Page 16: BS_L04_Corporate Governance & CSR

CSR STANCES (II)

• Enlightened self-interest

- Managers recognize that caring about society and

environment contributes to the good image of the

company, which it will have a good effect on business in

long run.

- Also, it helps in recruiting good people and in retaining

them for longer periods of time.

- That implies also developing good relationships with

other categories of stakeholders.

- However, this stance is more reactive than pro-active.

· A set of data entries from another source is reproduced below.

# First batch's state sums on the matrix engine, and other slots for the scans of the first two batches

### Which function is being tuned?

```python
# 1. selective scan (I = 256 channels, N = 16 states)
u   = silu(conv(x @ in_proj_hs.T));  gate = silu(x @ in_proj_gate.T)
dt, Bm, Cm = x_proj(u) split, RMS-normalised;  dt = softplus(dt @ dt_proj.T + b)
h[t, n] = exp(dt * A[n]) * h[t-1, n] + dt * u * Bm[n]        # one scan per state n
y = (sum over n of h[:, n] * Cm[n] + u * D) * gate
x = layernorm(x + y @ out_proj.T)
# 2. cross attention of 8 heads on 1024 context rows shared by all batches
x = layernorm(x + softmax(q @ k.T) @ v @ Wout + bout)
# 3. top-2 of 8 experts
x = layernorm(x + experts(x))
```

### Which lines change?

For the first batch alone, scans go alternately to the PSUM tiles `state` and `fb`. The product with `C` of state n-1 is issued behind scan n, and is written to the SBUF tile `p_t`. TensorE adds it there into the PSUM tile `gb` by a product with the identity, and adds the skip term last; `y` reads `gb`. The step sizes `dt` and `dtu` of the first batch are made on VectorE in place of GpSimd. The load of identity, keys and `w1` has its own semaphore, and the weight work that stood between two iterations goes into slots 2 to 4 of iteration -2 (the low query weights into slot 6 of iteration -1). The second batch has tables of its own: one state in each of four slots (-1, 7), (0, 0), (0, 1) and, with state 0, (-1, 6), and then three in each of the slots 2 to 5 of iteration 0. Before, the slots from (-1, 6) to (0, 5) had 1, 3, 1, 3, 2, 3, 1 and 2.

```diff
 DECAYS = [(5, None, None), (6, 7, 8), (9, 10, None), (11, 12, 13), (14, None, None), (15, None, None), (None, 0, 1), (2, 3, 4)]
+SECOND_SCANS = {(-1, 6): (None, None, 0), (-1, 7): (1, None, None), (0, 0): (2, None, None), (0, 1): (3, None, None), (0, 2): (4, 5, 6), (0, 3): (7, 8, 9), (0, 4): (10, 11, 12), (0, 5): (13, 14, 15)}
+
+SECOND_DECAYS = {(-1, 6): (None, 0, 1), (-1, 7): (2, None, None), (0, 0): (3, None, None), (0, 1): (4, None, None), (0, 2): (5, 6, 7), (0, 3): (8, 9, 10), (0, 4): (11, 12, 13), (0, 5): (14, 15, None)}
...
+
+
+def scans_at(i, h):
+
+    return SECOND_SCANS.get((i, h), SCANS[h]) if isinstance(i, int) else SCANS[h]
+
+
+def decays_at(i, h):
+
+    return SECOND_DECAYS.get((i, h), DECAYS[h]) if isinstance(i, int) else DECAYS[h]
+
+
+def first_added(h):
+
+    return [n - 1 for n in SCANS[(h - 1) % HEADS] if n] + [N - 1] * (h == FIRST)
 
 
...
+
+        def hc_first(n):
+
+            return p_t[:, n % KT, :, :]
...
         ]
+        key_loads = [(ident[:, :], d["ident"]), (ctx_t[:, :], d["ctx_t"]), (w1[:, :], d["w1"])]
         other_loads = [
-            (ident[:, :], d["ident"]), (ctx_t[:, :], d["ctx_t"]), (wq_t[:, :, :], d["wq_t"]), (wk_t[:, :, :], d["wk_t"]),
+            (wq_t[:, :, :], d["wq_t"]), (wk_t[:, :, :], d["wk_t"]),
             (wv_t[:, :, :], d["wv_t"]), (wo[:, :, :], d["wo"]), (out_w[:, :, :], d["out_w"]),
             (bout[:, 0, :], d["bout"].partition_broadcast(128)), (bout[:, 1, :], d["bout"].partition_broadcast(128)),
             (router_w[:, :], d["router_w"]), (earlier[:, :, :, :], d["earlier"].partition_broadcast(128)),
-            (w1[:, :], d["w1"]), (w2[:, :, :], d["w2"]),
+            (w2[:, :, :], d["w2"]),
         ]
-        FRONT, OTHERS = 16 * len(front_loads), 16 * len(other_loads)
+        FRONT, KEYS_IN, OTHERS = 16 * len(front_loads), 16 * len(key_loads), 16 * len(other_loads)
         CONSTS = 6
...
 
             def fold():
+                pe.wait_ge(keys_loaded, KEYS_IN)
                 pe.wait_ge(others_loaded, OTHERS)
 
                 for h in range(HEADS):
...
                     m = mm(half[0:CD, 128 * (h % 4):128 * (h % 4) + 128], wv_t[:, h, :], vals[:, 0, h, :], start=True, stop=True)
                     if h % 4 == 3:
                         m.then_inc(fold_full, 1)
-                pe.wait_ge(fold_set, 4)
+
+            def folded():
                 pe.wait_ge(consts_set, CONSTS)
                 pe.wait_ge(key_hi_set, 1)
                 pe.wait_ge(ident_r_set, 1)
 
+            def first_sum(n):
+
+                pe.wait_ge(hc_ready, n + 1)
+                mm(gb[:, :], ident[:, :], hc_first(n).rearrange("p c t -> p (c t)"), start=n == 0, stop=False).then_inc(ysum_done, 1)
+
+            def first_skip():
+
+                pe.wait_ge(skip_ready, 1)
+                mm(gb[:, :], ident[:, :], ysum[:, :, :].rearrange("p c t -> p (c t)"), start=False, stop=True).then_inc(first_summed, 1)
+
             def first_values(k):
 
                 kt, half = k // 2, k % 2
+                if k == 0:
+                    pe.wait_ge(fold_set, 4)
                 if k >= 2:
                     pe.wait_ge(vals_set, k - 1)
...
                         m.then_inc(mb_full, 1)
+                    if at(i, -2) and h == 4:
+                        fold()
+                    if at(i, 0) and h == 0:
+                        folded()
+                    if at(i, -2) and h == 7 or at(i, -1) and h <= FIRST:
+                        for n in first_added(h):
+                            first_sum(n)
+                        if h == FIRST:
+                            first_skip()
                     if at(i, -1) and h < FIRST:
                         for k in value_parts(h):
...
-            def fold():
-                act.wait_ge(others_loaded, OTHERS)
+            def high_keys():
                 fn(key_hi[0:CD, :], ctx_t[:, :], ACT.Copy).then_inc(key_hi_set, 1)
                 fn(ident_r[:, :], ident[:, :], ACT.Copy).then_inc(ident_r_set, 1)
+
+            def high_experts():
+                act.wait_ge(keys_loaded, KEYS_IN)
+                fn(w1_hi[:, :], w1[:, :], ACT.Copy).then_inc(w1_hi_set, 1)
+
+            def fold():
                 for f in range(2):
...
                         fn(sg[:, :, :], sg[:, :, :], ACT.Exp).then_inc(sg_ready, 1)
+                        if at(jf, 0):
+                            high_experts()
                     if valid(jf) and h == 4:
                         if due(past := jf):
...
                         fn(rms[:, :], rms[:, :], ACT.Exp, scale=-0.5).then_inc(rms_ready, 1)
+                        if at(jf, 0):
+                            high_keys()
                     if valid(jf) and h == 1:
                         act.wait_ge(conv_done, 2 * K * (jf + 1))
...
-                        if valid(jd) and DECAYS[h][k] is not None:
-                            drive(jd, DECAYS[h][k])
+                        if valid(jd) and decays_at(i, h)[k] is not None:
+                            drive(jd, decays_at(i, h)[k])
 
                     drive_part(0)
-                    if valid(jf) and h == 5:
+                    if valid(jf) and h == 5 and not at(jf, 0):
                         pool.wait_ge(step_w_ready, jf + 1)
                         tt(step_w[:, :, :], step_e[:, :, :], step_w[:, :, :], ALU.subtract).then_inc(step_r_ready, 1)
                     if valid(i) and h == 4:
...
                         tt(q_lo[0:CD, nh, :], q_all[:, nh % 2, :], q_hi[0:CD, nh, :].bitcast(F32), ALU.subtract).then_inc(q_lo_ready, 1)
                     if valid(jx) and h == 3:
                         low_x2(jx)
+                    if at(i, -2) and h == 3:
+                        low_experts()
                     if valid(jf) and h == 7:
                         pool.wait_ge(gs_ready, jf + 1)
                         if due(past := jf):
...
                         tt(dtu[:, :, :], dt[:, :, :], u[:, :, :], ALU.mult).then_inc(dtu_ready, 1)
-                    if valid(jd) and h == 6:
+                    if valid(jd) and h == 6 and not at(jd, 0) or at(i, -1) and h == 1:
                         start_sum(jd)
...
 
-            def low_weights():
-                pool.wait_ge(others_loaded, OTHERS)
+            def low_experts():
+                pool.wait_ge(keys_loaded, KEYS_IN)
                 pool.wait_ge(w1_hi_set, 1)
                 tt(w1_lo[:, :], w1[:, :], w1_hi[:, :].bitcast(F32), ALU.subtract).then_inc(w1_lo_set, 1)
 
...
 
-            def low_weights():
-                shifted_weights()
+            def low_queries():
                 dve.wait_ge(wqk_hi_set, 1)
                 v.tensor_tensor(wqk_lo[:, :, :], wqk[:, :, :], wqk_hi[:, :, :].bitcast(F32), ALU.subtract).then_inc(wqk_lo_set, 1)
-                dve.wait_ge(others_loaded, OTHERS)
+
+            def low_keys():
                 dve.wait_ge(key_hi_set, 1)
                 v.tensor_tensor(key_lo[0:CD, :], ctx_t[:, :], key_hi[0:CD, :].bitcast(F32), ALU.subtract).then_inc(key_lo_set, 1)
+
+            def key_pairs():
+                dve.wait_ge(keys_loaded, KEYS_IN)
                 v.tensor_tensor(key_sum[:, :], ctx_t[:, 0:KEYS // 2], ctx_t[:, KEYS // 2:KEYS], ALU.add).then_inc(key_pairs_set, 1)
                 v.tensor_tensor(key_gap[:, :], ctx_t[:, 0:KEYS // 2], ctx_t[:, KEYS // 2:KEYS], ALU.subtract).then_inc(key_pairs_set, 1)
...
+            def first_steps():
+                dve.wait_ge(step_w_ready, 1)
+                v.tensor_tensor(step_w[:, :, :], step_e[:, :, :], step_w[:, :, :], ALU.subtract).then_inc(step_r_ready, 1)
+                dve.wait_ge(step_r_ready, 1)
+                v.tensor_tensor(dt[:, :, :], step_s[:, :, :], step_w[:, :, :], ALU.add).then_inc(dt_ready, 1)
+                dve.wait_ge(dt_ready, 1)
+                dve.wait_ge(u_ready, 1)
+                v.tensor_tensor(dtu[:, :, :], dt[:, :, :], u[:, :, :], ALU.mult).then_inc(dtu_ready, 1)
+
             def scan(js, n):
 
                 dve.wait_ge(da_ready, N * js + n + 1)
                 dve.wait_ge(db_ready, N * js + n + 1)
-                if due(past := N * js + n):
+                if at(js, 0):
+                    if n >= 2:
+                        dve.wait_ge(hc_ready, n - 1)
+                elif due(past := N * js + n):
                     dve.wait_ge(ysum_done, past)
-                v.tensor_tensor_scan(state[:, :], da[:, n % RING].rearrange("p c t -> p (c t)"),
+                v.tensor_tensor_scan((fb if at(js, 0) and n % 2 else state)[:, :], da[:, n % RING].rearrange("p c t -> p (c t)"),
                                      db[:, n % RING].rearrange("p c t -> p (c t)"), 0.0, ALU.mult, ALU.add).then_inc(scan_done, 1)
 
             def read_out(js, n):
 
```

Page 17: BS_L04_Corporate Governance & CSR

CSR STANCE (III)

• Forum for stakeholder interaction

- Managers are aware of the triple bottom line:

economic, social and environmental.

- Thus, they combine and integrate interests of different

stakeholders. Profit is considered as being necessary

for business development but not as a purpose of

making shareholders richer.

- For instance, companies may invest in education and

culture, with a long term results for them. In France

companies spend a certain percentage of their profit for

training and education. In Germany companies must

support arts and cultural developments. Better

educated people can have a better contribution to the

business development.

Page 18: BS_L04_Corporate Governance & CSR

CSR STANCE (IV)

• Shapers of society

- Managers consider financial issues as being

secondary to the issue of changing the world.

- Managers consider that solving social and

environmental problems is much more important than

to become rich by maximizing profit.

- There is a new field of business called social

entrepreneurship that tries to find solutions for people,

and not for making money.

- Examples: Mohammad Yunus and Grameen Bank, Roy

Bunker and Barefoot College, many foundations in USA

dedicated to social and educational projects.

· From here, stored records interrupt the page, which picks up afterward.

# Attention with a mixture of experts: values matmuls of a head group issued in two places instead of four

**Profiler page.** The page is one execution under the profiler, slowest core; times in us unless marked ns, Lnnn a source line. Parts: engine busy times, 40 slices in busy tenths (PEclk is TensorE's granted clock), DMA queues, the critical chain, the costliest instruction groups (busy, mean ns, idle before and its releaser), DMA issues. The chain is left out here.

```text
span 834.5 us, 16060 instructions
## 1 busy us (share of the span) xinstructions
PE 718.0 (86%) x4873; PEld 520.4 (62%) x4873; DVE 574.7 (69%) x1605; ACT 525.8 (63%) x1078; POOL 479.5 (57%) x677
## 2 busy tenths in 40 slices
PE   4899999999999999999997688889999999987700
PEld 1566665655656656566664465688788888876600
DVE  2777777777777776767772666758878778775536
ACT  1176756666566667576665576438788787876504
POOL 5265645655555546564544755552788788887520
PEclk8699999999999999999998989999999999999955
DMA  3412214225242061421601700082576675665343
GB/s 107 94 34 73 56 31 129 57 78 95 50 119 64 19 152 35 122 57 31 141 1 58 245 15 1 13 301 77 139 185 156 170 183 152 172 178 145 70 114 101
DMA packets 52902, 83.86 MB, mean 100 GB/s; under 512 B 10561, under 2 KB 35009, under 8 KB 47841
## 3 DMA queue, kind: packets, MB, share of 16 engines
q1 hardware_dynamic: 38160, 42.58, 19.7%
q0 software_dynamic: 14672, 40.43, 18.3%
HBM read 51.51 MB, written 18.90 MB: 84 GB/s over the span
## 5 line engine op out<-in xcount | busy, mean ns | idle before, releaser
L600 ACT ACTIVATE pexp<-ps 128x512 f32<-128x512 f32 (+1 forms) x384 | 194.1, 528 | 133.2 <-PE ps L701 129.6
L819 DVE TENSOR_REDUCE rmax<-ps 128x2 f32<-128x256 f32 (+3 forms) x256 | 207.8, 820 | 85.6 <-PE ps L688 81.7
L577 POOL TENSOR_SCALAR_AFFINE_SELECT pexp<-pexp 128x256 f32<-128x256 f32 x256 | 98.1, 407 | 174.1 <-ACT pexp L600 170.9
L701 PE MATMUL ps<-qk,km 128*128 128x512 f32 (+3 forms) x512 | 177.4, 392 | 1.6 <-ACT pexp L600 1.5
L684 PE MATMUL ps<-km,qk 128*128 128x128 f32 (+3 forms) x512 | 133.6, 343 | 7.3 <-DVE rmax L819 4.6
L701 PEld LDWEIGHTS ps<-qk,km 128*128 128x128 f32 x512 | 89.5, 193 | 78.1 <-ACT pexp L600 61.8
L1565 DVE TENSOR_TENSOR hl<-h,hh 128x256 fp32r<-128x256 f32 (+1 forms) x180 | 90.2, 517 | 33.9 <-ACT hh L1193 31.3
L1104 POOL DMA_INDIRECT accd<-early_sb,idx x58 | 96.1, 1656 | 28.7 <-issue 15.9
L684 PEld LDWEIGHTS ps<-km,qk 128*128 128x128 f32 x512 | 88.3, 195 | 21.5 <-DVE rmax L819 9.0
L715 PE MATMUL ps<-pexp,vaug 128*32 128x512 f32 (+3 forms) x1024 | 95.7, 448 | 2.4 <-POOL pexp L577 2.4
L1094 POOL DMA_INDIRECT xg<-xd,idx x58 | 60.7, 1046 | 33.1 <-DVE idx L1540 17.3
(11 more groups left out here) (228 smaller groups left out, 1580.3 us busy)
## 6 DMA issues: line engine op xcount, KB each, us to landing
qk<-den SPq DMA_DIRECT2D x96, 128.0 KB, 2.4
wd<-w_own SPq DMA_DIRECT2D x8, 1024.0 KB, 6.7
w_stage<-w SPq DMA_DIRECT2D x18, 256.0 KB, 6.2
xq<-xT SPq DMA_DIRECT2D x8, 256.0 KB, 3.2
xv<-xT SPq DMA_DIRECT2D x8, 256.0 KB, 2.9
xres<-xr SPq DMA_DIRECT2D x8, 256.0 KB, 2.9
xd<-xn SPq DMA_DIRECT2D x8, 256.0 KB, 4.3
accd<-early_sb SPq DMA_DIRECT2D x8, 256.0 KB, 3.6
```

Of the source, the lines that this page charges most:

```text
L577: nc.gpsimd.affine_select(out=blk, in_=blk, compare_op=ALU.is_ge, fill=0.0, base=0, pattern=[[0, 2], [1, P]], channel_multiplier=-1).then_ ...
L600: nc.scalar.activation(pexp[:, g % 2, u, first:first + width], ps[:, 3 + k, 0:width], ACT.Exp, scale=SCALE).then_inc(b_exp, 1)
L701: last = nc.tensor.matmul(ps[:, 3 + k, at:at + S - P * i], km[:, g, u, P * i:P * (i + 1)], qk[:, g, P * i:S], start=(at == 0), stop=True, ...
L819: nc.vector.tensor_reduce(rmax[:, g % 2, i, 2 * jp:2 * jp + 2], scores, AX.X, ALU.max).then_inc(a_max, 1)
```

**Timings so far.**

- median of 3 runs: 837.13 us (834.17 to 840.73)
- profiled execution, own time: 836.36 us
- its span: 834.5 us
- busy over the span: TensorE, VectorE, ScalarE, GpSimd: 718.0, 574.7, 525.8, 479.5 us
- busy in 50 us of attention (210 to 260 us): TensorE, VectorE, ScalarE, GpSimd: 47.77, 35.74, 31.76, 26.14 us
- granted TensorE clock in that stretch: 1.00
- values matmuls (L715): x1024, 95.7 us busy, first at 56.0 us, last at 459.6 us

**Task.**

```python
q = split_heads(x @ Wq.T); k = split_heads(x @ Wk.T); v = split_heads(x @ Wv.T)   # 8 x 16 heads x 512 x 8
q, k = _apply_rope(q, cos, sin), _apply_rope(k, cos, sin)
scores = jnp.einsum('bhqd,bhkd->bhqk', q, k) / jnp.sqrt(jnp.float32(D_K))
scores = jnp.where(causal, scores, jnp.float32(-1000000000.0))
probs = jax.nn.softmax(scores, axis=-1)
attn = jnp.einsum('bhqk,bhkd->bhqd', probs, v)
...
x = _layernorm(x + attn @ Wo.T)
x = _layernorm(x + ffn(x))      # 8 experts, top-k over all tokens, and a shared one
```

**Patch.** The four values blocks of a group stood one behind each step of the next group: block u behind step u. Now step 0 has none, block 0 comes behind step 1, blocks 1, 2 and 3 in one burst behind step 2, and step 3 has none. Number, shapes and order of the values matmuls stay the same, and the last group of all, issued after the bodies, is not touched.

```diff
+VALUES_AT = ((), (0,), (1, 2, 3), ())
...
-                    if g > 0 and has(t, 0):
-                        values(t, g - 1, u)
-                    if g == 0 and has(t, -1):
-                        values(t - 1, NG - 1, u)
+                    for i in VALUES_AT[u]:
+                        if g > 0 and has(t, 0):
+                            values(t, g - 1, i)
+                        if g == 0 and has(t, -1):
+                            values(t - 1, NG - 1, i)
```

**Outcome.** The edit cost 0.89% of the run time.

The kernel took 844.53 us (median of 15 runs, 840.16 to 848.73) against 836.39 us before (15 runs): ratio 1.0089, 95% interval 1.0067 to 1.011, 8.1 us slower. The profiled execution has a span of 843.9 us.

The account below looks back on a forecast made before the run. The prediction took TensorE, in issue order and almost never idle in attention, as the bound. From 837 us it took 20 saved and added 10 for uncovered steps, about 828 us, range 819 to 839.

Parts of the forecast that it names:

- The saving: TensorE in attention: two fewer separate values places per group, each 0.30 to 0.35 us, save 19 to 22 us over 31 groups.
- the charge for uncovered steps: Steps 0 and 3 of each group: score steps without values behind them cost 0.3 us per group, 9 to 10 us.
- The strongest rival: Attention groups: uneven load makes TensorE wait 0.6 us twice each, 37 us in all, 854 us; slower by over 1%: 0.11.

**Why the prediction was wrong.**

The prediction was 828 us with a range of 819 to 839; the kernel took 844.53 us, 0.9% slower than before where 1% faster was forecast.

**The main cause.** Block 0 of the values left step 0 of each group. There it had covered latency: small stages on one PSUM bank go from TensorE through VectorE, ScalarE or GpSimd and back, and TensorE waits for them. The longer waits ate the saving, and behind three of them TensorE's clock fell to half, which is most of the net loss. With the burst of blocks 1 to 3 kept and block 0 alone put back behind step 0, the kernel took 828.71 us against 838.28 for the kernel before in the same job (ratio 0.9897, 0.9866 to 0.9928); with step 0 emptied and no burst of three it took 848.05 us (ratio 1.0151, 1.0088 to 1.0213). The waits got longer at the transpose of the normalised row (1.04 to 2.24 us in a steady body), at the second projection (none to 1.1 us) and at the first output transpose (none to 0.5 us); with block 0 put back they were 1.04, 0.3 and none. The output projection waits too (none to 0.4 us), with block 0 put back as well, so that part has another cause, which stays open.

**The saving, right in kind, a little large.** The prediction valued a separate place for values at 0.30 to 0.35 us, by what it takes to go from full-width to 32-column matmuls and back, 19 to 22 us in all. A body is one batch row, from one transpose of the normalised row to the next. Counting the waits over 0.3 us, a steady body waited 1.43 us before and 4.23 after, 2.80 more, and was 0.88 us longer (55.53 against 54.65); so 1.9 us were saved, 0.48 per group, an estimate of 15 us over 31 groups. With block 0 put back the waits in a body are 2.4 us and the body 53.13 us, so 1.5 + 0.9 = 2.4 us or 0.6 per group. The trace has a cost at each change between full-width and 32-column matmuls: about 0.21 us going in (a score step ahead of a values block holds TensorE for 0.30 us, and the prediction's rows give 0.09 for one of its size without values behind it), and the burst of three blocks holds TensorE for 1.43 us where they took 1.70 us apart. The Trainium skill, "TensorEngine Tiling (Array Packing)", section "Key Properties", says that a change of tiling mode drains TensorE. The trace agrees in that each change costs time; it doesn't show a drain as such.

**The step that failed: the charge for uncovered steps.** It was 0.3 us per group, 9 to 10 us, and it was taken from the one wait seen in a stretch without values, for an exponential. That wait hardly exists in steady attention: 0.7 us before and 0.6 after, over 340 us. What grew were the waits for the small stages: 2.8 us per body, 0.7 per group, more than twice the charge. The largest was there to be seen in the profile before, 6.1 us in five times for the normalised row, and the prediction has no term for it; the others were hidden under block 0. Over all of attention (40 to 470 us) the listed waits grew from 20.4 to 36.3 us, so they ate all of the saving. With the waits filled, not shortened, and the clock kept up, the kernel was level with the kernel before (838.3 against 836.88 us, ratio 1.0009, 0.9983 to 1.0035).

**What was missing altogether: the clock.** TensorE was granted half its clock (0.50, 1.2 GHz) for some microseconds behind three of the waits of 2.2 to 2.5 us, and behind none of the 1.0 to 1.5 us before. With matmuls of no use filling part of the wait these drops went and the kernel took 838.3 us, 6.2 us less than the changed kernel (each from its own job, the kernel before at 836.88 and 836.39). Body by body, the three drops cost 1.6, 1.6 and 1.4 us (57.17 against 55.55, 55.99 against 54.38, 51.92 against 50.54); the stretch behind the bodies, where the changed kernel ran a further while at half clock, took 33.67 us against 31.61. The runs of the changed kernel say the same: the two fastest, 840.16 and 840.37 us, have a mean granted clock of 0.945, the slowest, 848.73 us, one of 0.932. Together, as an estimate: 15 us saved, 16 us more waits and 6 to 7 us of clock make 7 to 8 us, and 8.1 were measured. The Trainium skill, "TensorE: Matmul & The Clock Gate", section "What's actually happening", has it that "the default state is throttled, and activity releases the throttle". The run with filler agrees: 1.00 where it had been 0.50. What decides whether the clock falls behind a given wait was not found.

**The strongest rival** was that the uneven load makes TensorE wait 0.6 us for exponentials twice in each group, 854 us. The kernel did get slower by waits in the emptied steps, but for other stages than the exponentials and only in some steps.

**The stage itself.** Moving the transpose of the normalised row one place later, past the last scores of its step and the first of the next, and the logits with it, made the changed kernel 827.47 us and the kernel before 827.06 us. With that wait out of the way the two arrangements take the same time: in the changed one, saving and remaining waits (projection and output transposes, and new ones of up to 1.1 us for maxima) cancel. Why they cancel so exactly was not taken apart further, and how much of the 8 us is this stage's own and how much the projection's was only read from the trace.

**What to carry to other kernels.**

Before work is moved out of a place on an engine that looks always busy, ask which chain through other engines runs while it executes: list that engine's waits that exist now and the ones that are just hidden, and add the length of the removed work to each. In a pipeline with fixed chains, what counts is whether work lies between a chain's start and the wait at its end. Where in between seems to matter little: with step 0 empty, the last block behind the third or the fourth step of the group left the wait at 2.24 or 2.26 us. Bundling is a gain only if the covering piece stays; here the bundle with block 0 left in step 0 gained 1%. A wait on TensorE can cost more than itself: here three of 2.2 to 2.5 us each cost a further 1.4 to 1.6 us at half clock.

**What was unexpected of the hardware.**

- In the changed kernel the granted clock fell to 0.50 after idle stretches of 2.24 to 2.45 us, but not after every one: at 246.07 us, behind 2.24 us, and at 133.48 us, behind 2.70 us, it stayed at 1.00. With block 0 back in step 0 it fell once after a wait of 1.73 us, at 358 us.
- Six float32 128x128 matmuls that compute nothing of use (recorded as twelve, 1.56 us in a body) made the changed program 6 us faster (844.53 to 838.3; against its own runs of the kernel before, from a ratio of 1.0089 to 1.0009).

Page 19: BS_L04_Corporate Governance & CSR

Roy Bunker and the

Barefoot College, India

Mohammad Yunus

and the Grameen

Bank, Bangladesh

Page 20: BS_L04_Corporate Governance & CSR

THREE VIEWS ON THE PURPOSE OF

BUSINESS

• Milton friedman – Profit maximization

In a free enterprise, private property system, a corporate executive

is an employee of the owner of the business. His responsibility is to

make as much money as possible, while conforming with the basic

rules of society.

• Charles Handy – Stakeholders view

The purpose of business is not to make profit. It is to make a profit

so that the business can do something more or better. We need to

eat to survive, but eating is not the purpose of our live.

• Richard Branson – Doing good

Just making money, in order simply to give it away, is out of date.

Doing good can help improve your prospects, your profits and your

business; and it can change the world.